Mais où aller, où frapper? Dans la conversation, Guillaume, cherchant à qui Salvat avait pu demander asile, nomma Janzen, et il eut un instant l'idée d'envoyer aux renseignements chez celui-ci. Puis, il réfléchit que Janzen, s'il avait appris l'attentat, n'était pas homme à attendre chez lui la police.

– J'irais bien t'acheter les journaux du soir, répétait Pierre. Mais il n'y a rien dedans, à coup sûr… Dans Neuilly, je connais presque tout le monde. Seulement, je ne vois personne, à moins, pourtant, que Bache…

Guillaume l'interrompit.

– Tu connais Bache, le conseiller municipal?

– Oui, nous nous sommes occupés ensemble de bonnes œuvres, dans le quartier.
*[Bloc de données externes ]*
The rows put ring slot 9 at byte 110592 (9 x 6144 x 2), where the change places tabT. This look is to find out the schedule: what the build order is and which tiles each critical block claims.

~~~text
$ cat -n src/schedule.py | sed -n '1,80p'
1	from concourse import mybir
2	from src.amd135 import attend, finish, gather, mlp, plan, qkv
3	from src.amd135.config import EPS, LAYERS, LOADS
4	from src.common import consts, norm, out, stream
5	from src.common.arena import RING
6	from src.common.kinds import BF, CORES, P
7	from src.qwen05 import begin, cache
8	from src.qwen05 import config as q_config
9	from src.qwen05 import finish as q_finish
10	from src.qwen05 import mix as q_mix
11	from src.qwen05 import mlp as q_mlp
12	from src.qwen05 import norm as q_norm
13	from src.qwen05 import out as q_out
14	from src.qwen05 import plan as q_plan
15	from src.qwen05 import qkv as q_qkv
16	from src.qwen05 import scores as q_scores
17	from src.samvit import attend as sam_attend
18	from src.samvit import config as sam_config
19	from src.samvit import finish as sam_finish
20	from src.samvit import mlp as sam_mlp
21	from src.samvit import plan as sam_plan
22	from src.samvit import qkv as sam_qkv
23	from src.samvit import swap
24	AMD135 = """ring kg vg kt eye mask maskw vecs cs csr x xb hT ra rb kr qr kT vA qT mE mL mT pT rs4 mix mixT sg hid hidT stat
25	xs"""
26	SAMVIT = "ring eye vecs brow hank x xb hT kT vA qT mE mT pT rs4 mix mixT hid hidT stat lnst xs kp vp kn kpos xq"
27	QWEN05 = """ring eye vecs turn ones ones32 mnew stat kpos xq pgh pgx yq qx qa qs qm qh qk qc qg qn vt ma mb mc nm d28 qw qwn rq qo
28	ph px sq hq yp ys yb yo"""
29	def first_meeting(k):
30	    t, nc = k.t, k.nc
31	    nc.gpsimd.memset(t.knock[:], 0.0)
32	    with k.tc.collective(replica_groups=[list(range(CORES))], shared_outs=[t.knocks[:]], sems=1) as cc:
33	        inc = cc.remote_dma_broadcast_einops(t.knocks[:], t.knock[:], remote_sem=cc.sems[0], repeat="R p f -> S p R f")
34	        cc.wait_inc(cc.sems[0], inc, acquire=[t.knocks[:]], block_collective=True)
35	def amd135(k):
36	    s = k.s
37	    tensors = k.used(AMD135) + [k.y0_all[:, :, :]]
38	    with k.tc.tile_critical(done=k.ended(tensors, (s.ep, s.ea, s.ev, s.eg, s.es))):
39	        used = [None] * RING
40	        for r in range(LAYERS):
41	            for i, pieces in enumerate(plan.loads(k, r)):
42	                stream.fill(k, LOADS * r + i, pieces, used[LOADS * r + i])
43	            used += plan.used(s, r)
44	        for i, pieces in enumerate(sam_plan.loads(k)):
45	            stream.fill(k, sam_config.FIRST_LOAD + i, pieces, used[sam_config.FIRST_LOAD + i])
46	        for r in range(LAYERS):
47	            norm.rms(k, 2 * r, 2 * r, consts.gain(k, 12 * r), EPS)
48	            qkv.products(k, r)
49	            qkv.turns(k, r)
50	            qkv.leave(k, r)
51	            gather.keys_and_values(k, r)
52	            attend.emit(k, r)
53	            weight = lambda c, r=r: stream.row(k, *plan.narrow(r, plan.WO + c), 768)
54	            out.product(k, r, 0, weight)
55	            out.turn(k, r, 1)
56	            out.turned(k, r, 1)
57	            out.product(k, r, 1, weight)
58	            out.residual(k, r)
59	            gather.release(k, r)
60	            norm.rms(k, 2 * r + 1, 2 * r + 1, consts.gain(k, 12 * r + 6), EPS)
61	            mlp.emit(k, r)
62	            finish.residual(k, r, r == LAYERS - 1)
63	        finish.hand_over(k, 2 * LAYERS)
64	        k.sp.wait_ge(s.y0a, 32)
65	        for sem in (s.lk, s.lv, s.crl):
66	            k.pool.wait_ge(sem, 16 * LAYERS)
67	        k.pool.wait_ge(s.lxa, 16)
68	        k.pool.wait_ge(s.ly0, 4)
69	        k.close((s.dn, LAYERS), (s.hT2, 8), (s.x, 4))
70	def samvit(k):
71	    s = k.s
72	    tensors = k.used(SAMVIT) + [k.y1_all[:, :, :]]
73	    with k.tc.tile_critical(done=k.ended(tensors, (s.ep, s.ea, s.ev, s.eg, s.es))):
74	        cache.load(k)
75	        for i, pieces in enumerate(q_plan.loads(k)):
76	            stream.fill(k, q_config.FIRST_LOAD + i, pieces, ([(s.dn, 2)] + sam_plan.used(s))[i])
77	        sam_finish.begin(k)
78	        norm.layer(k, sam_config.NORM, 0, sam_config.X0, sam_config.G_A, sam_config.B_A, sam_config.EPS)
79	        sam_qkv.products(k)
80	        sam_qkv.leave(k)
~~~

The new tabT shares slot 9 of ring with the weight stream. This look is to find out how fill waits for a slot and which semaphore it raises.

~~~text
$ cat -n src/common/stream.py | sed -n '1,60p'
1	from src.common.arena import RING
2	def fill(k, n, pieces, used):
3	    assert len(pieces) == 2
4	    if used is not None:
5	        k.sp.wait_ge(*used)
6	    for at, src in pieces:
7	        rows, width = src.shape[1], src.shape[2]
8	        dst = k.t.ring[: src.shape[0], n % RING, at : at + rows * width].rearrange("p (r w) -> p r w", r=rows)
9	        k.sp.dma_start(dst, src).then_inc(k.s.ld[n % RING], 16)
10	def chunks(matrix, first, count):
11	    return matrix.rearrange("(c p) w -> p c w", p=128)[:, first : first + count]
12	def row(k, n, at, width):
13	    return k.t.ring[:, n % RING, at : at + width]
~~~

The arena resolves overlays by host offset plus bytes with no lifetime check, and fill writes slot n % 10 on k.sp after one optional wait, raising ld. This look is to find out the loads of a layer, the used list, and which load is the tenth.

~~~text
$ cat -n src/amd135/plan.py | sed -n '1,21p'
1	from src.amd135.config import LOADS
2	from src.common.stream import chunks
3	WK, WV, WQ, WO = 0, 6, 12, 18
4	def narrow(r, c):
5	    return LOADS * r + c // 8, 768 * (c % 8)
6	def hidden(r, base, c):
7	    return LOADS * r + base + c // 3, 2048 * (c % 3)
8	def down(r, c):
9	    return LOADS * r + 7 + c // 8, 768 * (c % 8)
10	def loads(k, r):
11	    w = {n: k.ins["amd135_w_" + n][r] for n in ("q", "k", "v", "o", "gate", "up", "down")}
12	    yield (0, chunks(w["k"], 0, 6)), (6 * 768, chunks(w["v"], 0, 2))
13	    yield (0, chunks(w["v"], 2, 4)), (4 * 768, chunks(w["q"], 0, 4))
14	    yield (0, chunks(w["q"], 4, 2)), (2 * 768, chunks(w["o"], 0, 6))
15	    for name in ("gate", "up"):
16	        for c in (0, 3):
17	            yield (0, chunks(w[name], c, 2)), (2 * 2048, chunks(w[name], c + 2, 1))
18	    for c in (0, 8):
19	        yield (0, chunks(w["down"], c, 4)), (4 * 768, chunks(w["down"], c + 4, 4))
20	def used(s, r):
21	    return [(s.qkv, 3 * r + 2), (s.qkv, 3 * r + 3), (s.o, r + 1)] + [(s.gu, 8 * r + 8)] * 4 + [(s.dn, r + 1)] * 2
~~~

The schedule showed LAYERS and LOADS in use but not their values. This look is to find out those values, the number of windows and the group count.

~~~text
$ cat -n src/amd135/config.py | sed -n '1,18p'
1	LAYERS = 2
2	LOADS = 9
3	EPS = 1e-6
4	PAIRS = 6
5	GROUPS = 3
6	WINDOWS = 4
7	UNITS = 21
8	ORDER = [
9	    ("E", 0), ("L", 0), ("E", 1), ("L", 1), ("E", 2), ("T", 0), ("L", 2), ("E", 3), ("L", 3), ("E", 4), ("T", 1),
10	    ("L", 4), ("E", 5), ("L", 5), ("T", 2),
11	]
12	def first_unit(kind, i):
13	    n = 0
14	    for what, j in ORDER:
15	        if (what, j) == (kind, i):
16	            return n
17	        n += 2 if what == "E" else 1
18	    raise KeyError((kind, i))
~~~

– Oh! Bache est un de mes vieux amis, et je ne sais pas d'homme plus sûr. Va chez lui, ramène-le-moi, je t'en prie.

Un quart d'heure plus tard, Pierre ramenait Bache, qui habitait une rue voisine. Et il ne le ramenait pas seul, ayant eu la surprise de trouver chez lui Janzen. Comme Guillaume s'en était douté, celui-ci, dînant chez la princesse de Harth et apprenant l'attentat, s'était bien gardé de rentrer coucher dans son petit logement de la rue des Martyrs, où la police pouvait avoir l'idée d'établir une souricière. On connaissait ses attaches, il se savait guetté, toujours sous le coup, comme étranger anarchiste, d'une arrestation ou d'une expulsion. Aussi avait-il cru prudent d'aller, pour quelques jours, demander l'hospitalité à Bache, homme très droit, très serviable, aux mains duquel il se confiait sans crainte. Jamais il ne serait resté chez Rosemonde, cette détraquée adorable qui, depuis un mois, l'affichait par un besoin éperdu de sensations nouvelles, et dont il avait senti toute l'inutile et dangereuse extravagance.
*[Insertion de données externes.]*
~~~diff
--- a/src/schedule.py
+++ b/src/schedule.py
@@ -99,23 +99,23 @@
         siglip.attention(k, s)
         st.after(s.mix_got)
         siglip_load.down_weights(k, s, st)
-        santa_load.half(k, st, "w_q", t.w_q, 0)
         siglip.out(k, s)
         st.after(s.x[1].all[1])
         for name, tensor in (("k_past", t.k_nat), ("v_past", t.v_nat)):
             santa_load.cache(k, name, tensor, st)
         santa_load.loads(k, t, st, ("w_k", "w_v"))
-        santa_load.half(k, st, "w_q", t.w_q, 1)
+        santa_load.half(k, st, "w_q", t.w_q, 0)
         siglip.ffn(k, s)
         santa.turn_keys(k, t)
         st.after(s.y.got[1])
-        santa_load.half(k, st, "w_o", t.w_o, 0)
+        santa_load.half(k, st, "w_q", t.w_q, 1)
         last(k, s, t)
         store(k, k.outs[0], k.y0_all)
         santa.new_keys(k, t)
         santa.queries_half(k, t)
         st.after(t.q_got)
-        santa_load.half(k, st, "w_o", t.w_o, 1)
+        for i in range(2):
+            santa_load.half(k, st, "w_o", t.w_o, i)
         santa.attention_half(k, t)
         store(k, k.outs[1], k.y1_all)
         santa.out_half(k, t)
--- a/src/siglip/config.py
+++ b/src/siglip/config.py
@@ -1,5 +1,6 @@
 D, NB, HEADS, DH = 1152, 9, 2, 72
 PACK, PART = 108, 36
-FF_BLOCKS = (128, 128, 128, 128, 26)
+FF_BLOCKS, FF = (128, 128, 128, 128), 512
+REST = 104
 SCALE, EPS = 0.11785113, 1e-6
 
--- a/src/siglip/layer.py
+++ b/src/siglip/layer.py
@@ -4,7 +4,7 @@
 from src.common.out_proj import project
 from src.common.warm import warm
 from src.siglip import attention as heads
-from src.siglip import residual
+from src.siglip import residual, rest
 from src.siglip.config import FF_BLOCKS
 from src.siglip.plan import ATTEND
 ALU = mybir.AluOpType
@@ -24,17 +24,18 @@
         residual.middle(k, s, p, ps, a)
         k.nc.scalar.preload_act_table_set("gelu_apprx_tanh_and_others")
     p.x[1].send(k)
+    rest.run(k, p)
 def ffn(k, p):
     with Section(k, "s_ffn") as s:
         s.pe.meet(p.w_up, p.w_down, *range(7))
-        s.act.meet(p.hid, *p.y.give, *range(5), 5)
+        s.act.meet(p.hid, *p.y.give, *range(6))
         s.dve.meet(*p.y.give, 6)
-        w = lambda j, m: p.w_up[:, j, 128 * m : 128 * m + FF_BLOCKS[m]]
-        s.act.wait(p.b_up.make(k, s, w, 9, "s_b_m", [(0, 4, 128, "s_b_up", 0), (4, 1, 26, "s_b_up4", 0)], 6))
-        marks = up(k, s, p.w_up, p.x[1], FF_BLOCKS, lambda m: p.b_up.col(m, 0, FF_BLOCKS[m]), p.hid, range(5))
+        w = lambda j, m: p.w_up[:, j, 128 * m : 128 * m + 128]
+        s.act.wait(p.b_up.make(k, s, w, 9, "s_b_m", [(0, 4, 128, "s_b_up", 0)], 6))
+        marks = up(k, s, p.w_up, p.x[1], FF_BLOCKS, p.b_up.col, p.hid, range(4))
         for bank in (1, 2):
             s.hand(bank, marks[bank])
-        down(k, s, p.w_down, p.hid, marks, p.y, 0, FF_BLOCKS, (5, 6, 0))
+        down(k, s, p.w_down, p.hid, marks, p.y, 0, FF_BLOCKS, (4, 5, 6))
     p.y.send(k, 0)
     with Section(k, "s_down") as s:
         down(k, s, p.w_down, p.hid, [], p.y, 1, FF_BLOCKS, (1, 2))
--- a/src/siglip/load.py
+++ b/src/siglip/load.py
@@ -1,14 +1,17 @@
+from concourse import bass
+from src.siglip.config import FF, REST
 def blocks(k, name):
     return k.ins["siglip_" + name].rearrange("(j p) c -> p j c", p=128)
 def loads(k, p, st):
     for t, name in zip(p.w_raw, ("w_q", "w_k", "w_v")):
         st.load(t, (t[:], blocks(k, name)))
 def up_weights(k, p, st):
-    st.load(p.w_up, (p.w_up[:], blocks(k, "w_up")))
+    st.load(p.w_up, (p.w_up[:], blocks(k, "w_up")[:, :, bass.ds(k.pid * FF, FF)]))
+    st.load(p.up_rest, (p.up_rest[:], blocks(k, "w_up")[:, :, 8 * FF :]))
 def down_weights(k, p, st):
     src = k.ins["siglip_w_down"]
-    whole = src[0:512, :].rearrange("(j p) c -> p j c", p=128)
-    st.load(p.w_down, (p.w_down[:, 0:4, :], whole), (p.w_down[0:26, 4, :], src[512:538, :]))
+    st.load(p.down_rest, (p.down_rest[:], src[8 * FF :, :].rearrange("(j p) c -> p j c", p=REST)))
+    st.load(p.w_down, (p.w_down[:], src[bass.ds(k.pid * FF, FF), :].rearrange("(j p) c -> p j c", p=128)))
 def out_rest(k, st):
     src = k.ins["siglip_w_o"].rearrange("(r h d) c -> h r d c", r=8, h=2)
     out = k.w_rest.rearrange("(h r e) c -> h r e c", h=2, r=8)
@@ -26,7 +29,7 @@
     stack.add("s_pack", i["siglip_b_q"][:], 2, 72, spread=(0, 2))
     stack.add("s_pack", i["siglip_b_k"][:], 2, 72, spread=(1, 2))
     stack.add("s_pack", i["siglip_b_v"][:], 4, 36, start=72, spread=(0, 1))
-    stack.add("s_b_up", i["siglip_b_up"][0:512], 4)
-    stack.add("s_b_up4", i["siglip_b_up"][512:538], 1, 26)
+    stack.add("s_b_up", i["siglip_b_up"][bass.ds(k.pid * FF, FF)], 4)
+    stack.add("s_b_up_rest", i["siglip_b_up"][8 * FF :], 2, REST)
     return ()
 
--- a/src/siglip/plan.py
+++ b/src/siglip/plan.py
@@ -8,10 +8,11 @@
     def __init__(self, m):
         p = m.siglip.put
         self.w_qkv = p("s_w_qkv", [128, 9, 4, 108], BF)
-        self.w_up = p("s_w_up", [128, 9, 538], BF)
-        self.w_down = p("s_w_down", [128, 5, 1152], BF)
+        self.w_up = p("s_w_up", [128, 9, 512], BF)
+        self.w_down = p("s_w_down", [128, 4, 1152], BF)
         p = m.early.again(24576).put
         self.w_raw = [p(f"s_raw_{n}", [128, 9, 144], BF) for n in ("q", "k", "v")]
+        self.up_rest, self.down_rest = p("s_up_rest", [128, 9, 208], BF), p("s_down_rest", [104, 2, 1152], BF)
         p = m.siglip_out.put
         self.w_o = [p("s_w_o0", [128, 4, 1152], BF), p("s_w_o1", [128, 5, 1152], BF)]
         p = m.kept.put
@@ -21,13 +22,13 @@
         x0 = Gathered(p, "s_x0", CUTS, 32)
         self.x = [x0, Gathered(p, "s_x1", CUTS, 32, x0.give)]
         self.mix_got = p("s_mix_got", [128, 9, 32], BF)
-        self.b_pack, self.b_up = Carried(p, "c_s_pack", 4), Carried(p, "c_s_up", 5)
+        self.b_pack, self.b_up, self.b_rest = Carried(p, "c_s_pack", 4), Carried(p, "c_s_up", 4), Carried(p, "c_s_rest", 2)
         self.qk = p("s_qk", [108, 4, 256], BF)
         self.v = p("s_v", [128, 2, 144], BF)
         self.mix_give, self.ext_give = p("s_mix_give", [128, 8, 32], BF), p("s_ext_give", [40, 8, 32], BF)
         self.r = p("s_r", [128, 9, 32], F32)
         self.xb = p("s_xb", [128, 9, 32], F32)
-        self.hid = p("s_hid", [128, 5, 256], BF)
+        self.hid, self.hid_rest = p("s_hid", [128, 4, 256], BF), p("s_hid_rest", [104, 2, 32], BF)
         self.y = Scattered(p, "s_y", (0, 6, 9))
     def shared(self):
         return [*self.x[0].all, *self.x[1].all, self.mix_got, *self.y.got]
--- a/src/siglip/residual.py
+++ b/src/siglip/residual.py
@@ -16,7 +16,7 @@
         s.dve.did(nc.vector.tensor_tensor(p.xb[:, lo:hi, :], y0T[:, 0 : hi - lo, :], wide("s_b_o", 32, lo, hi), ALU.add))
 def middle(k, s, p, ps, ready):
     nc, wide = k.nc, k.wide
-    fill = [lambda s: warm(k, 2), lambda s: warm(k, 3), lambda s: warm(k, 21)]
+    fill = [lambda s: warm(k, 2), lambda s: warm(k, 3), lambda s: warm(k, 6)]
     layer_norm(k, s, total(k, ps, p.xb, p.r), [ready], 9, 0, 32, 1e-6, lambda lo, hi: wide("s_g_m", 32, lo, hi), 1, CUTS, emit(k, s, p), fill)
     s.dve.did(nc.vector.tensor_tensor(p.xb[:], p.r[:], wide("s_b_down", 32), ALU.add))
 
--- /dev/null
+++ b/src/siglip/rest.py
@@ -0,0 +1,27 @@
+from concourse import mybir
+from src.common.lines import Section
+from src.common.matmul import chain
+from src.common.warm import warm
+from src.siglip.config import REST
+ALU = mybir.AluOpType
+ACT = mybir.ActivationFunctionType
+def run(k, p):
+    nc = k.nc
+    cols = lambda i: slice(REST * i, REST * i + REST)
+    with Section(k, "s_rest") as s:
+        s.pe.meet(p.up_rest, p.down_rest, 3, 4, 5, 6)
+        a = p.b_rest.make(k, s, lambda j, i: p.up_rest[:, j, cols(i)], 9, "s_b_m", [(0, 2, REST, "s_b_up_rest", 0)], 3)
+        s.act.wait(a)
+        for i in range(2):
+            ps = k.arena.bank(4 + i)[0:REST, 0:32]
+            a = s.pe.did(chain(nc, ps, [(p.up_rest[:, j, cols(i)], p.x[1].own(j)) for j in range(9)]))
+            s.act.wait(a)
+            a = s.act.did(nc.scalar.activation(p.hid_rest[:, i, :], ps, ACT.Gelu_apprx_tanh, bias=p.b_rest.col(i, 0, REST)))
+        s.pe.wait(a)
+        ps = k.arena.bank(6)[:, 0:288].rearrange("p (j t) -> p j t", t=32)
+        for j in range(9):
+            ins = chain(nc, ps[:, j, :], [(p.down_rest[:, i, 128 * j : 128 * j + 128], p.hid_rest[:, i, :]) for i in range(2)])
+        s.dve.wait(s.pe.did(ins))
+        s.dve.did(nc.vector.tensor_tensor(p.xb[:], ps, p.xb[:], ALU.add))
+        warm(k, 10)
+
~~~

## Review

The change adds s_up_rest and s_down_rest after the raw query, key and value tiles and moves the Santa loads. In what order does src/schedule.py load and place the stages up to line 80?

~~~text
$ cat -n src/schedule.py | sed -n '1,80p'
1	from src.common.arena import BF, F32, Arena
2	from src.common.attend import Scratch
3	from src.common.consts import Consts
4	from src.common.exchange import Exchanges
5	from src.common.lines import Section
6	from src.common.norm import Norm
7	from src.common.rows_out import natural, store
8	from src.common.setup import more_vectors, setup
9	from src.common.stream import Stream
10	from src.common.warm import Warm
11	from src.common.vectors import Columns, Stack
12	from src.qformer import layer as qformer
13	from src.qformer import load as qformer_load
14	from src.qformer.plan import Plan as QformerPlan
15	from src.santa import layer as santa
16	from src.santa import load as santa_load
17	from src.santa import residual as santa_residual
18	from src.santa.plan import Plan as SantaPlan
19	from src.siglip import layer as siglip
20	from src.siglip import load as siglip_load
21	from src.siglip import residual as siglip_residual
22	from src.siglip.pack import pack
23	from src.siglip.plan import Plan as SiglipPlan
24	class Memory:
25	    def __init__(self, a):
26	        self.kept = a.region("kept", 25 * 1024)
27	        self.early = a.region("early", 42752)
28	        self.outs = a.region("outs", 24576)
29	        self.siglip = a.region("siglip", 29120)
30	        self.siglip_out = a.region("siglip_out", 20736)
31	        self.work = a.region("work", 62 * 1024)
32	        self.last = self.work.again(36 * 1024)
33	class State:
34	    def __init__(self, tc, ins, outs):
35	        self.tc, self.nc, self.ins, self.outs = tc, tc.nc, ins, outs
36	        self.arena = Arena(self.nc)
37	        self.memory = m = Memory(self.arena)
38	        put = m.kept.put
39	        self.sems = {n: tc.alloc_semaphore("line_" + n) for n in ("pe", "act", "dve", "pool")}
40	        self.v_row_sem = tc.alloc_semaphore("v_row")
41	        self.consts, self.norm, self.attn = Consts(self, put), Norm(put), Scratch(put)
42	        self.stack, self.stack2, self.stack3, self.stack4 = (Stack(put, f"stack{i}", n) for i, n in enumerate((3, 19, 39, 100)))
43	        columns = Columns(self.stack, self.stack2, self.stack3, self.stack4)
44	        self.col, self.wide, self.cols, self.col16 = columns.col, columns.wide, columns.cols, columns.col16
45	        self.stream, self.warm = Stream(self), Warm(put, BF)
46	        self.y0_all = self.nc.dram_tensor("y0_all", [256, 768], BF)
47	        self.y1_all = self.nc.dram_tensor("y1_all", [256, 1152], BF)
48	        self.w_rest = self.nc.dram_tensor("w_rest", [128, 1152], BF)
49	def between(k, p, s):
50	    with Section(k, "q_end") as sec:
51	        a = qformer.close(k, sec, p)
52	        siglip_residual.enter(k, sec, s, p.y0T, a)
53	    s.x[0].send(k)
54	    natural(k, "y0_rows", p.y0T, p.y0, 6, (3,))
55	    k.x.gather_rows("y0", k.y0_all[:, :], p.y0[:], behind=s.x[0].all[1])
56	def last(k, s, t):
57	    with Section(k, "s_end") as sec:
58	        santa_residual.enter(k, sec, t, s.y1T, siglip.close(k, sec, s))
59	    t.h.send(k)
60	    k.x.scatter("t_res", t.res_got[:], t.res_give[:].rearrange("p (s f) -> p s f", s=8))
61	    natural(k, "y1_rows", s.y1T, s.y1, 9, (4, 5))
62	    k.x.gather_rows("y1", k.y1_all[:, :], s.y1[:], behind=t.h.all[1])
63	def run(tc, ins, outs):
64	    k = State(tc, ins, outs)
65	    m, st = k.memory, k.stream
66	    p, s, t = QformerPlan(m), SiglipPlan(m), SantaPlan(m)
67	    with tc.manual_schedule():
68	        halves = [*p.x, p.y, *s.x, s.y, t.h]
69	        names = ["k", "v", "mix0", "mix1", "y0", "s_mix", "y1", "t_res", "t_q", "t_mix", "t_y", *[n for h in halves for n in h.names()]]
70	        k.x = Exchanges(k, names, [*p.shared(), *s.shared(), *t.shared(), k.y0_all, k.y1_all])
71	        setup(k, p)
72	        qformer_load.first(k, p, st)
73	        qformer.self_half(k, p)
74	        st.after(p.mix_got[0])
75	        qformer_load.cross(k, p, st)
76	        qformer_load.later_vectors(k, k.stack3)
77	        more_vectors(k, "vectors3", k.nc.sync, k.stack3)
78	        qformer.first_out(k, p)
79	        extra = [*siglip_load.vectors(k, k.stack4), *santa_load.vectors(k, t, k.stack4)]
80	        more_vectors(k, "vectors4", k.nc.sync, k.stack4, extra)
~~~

Guillaume, ravi de voir entrer Bache et Janzen, voulut se remettre sur son séant. Mais Pierre exigea qu'il demeurât tranquille, la tête sur l'oreiller, et surtout qu'il parlât le moins possible. Tandis que Janzen restait debout et silencieux, Bache prit une chaise, s'assit à côté du lit, débordant d'amicales paroles. C'était un gros homme de soixante ans, à la figure large et pleine, à la grande barbe blanche, aux longs cheveux blancs. Ses petits yeux tendres se noyaient de rêve, sa grosse bouche avait un bon sourire d'universel espoir. Son père, un saint-simonien fervent, l'avait élevé dans le culte de la croyance nouvelle. Et lui-même, plus tard, tout en gardant le respect de cette croyance, était passé aux idées de Fourier, par un besoin personnel d'ordre et de religiosité, de sorte qu'on trouvait en lui comme une succession et un raccourci des deux doctrines. Vers trente ans, il s'était aussi préoccupé du spiritisme. Riche d'une petite fortune solide, il n'avait eu d'autre aventure en sa vie que d'avoir fait partie de la Commune de 1871, sans trop savoir pourquoi ni comment. Condamné à mort par contumace, bien qu'il eût siégé parmi les modérés, il avait vécu en Belgique, jusqu'à l'amnistie. Et c'était en souvenir de ces choses que Neuilly l'avait envoyé au Conseil municipal, moins cependant pour glorifier la victime de la réaction bourgeoise, que pour récompenser le très brave homme, aimé de tout le quartier.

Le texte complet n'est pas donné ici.